What the task requires » Word for word, print every entry below.
(Materials provided)
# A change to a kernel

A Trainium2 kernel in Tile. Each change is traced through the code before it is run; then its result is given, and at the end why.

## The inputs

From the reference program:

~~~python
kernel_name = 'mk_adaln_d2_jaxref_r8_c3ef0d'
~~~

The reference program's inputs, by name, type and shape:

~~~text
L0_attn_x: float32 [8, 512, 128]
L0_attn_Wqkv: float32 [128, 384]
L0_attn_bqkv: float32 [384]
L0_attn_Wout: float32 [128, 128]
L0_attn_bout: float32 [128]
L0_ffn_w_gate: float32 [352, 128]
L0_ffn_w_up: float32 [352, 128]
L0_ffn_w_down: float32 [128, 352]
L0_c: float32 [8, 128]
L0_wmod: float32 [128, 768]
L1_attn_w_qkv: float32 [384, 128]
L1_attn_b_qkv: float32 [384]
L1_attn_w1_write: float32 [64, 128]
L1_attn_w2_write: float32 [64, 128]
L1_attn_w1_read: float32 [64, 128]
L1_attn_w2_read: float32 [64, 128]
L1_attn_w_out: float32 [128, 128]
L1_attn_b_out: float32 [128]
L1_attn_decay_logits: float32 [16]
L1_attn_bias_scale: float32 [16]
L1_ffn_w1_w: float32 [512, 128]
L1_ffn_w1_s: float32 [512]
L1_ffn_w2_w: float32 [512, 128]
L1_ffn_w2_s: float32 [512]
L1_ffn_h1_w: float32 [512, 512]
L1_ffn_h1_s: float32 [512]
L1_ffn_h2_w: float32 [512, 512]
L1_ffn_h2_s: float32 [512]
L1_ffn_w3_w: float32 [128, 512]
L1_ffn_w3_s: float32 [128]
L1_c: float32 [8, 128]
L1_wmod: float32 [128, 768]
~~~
(End Materials provided)
Reply »
# A change to a kernel

A Trainium2 kernel in Tile. Each change is traced through the code before it is run; then its result is given, and at the end why.

## The inputs

From the reference program:

~~~python
kernel_name = 'mk_adaln_d2_jaxref_r8_c3ef0d'
~~~

The reference program's inputs, by name, type and shape:

~~~text
L0_attn_x: float32 [8, 512, 128]
L0_attn_Wqkv: float32 [128, 384]
L0_attn_bqkv: float32 [384]
L0_attn_Wout: float32 [128, 128]
L0_attn_bout: float32 [128]
L0_ffn_w_gate: float32 [352, 128]
L0_ffn_w_up: float32 [352, 128]
L0_ffn_w_down: float32 [128, 352]
L0_c: float32 [8, 128]
L0_wmod: float32 [128, 768]
L1_attn_w_qkv: float32 [384, 128]
L1_attn_b_qkv: float32 [384]
L1_attn_w1_write: float32 [64, 128]
L1_attn_w2_write: float32 [64, 128]
L1_attn_w1_read: float32 [64, 128]
L1_attn_w2_read: float32 [64, 128]
L1_attn_w_out: float32 [128, 128]
L1_attn_b_out: float32 [128]
L1_attn_decay_logits: float32 [16]
L1_attn_bias_scale: float32 [16]
L1_ffn_w1_w: float32 [512, 128]
L1_ffn_w1_s: float32 [512]
L1_ffn_w2_w: float32 [512, 128]
L1_ffn_w2_s: float32 [512]
L1_ffn_h1_w: float32 [512, 512]
L1_ffn_h1_s: float32 [512]
L1_ffn_h2_w: float32 [512, 512]
L1_ffn_h2_s: float32 [512]
L1_ffn_w3_w: float32 [128, 512]
L1_ffn_w3_s: float32 [128]
L1_c: float32 [8, 128]
L1_wmod: float32 [128, 768]
~~~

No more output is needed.